Pesadelo imobiliário
A tentativa do BC chinês de estimular o mercado imobiliário foi considerada insuficiente para resolver a grave crise no setor. O BPoC reduziu os pagamentos iniciais de hipotecas para segundas habitações de 25% para 15%. A medida representa uma reversão da política oficial para conter a especulação imobiliária.
A compra de imóveis nas últimas décadas representou o maior investimento das famílias chinesas. Quando a bolha imobiliária estourou, após a pandemia, o governo dificultou o crédito para a compra de um segundo imóvel das famílias para investimento.
O Barclays estima que a crise imobiliária desde 2021 incinerou cerca de US$ 18 trilhões em riqueza familiar, o equivalente a cerca de US$ 60 mil por família.

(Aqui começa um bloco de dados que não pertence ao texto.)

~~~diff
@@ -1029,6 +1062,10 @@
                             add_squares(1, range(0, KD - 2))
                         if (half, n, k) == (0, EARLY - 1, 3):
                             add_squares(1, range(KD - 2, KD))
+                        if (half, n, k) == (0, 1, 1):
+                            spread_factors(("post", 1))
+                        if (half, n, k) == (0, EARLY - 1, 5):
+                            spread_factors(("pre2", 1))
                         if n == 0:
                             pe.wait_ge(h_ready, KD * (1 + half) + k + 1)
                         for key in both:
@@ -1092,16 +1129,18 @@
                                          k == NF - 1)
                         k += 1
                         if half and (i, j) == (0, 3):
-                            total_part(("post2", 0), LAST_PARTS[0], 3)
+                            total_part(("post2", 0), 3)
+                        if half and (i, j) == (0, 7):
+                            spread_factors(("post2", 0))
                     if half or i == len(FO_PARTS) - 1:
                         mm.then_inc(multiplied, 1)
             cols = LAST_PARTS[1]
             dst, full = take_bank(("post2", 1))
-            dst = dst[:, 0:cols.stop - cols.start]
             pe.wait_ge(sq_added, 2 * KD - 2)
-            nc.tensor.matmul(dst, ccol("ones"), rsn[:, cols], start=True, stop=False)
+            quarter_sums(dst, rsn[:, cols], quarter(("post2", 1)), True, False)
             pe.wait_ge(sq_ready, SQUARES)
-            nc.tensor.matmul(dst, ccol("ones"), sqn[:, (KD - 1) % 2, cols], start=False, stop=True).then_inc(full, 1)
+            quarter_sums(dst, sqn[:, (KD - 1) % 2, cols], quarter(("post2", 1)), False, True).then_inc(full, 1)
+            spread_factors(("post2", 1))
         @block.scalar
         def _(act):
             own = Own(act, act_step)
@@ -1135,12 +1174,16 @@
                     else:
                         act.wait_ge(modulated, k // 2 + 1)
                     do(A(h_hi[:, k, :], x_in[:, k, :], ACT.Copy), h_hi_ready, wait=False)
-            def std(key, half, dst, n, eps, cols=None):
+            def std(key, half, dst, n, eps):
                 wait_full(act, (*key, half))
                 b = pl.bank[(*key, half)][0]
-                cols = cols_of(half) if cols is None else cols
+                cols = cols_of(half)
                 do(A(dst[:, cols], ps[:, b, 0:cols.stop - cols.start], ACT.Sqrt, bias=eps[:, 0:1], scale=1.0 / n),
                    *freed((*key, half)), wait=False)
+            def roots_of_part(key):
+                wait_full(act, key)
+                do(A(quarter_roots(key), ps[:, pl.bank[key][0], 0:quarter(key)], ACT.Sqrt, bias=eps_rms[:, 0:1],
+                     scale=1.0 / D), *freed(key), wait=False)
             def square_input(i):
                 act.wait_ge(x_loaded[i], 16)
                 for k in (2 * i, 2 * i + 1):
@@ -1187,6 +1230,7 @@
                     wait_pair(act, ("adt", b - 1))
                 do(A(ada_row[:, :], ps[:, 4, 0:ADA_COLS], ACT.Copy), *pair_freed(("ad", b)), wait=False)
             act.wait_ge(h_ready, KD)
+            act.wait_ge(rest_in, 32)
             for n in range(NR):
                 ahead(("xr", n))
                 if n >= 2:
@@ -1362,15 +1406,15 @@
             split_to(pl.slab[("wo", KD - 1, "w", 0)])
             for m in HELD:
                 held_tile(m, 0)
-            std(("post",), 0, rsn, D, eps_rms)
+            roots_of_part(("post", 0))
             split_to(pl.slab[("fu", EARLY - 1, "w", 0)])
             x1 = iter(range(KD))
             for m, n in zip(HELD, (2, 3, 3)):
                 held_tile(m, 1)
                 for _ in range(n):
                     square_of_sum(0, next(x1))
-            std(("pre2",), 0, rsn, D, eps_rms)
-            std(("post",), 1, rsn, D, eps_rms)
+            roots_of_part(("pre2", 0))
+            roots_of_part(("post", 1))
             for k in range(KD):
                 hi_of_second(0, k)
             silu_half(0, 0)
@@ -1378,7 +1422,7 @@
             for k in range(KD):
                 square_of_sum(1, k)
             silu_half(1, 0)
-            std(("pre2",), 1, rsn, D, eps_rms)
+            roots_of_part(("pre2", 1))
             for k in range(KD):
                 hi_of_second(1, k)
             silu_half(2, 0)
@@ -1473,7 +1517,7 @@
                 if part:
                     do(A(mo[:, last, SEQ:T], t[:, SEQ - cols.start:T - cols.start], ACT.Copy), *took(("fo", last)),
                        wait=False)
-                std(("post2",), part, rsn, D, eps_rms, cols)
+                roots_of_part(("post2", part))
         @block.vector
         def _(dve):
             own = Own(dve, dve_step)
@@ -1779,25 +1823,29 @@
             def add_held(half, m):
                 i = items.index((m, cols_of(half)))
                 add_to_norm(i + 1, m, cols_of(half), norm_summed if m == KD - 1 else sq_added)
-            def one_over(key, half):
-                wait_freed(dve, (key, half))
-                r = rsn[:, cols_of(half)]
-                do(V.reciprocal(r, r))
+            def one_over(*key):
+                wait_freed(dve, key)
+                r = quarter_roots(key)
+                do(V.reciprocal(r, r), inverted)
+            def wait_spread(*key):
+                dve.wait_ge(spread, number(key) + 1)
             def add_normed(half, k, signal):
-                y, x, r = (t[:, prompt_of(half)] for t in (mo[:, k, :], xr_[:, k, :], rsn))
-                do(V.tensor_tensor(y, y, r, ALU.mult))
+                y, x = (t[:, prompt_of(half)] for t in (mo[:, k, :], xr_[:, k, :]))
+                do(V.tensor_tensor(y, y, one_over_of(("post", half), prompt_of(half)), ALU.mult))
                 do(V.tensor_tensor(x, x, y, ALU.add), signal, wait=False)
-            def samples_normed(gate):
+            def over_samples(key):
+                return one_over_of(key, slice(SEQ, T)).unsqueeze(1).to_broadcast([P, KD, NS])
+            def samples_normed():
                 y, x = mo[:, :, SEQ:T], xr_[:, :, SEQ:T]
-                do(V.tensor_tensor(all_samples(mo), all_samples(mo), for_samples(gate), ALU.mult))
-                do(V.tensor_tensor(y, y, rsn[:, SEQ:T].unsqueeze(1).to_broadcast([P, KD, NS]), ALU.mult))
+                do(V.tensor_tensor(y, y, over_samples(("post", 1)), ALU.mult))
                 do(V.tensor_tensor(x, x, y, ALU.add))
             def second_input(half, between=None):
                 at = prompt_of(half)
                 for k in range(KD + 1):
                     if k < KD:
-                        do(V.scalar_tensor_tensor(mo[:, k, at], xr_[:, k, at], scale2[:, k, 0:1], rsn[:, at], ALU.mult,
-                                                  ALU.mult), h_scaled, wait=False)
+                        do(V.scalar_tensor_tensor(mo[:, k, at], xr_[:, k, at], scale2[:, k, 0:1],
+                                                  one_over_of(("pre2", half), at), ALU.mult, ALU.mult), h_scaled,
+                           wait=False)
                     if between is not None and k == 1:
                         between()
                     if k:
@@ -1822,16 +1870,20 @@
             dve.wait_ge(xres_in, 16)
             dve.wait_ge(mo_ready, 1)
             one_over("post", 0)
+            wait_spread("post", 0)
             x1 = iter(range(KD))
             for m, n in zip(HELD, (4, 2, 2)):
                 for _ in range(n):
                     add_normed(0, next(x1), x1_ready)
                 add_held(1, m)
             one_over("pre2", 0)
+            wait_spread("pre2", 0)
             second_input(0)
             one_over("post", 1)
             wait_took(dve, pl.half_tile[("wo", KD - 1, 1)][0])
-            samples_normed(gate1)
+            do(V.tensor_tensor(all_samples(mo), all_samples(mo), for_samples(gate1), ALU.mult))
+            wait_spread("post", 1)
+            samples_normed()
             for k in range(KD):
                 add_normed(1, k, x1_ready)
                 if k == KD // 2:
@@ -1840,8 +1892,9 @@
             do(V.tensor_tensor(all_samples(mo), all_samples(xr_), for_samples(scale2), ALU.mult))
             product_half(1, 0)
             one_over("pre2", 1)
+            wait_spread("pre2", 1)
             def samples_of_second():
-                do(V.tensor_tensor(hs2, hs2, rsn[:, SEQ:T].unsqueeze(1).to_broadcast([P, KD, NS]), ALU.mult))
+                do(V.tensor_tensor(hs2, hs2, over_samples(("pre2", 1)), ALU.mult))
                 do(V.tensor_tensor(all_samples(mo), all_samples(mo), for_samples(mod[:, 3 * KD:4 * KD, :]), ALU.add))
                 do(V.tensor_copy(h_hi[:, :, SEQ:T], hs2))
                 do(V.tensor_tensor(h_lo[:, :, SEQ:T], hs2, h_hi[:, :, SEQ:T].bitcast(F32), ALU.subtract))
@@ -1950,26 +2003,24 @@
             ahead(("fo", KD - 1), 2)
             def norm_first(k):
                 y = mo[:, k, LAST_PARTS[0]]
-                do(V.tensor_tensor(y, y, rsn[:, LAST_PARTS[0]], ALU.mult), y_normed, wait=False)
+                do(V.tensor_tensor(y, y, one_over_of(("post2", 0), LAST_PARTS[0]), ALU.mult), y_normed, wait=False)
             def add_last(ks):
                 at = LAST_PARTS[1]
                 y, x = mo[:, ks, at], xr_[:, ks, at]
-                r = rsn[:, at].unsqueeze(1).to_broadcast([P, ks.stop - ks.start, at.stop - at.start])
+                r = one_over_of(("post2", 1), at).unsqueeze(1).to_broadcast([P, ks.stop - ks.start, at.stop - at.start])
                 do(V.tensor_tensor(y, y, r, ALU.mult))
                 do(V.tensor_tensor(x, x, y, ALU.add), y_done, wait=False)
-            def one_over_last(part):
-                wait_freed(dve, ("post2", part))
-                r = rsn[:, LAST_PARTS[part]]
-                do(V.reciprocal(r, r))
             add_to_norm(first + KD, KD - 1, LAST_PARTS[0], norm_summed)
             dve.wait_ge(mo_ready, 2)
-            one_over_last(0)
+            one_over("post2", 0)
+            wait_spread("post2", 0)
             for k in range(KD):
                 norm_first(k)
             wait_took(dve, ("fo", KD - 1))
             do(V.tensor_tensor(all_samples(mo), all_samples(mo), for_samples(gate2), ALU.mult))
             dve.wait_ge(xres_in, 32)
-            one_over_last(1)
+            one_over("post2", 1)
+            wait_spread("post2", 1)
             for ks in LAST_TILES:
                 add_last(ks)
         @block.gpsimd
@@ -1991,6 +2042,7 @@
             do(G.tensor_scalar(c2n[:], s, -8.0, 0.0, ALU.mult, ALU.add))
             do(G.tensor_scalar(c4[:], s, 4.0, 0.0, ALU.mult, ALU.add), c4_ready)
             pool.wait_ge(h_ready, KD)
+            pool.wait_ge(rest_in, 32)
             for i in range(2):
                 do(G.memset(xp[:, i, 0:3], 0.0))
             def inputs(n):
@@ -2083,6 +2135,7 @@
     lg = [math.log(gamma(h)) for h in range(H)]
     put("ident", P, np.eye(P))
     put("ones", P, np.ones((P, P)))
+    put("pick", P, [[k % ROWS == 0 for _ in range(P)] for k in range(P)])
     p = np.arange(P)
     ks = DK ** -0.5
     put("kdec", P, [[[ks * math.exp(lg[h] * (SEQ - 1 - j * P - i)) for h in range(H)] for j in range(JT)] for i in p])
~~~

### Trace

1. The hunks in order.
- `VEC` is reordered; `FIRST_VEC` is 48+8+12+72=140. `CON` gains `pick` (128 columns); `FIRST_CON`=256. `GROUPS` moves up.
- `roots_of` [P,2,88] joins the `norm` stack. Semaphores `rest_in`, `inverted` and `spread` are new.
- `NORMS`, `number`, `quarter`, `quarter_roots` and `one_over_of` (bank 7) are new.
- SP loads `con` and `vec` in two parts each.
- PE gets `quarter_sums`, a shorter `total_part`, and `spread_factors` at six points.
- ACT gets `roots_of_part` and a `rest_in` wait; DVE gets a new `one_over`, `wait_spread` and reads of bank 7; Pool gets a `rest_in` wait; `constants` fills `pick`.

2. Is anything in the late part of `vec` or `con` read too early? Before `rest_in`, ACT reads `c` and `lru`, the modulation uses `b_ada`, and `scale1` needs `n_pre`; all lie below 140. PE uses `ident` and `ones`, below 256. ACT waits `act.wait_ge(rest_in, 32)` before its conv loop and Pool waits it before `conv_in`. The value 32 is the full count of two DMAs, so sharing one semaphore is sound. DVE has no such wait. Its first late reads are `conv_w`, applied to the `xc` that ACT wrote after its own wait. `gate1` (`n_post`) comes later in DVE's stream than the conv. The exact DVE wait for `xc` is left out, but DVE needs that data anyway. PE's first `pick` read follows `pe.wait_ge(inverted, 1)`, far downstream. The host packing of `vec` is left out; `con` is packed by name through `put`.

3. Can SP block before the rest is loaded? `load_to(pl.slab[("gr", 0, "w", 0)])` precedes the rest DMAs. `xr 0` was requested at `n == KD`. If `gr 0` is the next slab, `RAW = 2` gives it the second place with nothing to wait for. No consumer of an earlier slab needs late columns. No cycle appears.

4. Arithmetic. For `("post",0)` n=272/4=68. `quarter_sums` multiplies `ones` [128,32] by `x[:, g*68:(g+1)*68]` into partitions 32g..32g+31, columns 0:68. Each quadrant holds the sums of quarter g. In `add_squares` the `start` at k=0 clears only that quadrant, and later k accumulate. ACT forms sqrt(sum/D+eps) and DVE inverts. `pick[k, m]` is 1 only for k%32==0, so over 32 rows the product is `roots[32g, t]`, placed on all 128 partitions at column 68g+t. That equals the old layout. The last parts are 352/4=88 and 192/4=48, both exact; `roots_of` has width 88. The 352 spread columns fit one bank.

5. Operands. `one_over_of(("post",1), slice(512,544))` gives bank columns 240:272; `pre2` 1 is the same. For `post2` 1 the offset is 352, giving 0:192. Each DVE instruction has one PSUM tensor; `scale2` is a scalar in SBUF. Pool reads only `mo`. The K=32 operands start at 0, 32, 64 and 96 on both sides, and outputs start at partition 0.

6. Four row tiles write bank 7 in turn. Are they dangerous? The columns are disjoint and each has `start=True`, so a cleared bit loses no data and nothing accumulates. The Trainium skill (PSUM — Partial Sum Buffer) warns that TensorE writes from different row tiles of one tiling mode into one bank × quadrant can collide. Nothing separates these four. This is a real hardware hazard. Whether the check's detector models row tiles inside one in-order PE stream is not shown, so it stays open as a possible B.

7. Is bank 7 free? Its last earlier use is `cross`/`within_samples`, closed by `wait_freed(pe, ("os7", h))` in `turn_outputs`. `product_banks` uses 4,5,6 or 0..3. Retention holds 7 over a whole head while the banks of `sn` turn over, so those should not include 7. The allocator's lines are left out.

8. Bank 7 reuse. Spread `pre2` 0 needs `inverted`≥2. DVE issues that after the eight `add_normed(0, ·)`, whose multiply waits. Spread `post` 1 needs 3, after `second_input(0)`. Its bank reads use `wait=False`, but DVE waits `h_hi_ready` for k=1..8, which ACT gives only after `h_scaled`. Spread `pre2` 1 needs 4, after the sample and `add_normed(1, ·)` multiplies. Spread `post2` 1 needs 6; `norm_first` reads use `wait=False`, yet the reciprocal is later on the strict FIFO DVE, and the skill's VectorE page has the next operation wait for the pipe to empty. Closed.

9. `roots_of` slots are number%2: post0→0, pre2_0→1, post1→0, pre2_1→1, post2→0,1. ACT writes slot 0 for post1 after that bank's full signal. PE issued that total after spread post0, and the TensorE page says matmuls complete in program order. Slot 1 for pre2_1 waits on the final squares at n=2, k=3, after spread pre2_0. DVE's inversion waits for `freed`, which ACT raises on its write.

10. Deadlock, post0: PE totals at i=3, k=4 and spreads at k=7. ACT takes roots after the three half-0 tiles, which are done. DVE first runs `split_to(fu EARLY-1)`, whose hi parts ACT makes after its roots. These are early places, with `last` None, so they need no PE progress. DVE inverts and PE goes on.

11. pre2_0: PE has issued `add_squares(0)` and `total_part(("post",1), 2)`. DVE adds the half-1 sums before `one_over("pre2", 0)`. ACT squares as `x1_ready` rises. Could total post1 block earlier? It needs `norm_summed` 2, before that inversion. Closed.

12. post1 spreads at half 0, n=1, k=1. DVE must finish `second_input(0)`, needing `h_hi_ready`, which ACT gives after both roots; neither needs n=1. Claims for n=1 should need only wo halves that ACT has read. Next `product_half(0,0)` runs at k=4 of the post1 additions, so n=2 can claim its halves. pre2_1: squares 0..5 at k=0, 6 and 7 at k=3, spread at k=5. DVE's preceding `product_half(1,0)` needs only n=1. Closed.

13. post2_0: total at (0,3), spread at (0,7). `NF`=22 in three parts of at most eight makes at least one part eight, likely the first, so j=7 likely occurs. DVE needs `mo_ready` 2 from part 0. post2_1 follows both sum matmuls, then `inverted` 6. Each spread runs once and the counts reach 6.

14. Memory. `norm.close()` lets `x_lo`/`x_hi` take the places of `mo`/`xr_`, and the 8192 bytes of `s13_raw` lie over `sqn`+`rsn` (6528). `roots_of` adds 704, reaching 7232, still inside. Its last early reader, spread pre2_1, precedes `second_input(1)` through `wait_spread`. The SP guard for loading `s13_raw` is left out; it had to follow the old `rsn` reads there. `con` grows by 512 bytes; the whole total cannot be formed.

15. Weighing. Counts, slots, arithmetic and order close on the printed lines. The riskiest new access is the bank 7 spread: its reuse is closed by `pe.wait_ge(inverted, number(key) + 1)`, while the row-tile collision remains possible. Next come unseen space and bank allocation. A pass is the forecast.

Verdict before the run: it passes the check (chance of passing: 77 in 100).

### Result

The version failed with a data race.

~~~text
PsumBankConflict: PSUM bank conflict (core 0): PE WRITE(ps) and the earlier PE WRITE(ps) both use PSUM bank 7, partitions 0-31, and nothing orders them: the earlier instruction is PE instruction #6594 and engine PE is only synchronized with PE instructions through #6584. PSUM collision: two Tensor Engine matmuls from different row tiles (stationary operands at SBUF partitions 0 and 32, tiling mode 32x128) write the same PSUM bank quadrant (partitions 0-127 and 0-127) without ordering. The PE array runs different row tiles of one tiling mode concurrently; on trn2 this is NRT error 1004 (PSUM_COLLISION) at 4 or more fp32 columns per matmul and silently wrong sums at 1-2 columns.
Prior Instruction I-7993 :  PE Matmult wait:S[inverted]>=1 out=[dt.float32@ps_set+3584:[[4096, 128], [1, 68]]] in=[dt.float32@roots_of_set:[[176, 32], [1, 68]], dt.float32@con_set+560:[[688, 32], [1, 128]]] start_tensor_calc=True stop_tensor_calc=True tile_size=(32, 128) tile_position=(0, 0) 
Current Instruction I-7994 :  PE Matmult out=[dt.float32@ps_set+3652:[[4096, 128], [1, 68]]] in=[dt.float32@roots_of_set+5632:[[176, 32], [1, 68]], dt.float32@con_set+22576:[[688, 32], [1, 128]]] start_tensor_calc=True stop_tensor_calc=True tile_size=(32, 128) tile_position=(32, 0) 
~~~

Esse detalhe é apenas um aspecto da crise imobiliária, longe de uma solução. São cerca de 4 milhões de apartamentos que ninguém quer comprar – por causa do preço elevado de construção, sem demanda depois que a crise estourou – e outras 10 milhões de unidades, segundo estimativa conservadora, que as incorporadoras já venderam, mas ainda não terminaram de construir.
Julian Evans-Pritchard, chefe de economia da China na Capital Economics em Cingapura, disse ao The Wall Street Journal que as medidas anunciadas foram um passo na direção certa, mas não são realmente suficientes para impulsionar uma reviravolta na economia.
O que está faltando é um apoio fiscal mais agressivo, advertiu. O enfraquecimento da atividade está afetando a receita tributária e os governos locais estão lutando para gastar sua cota de empréstimos em projetos de infraestrutura viáveis.
“O governo central precisa tomar empréstimos e gastar mais para impulsionar o crescimento e a inflação e deve dar aos governos locais mais liberdade para usar suas cotas de empréstimos para apoiar o consumo”, sugeriu Evans-Pritchard.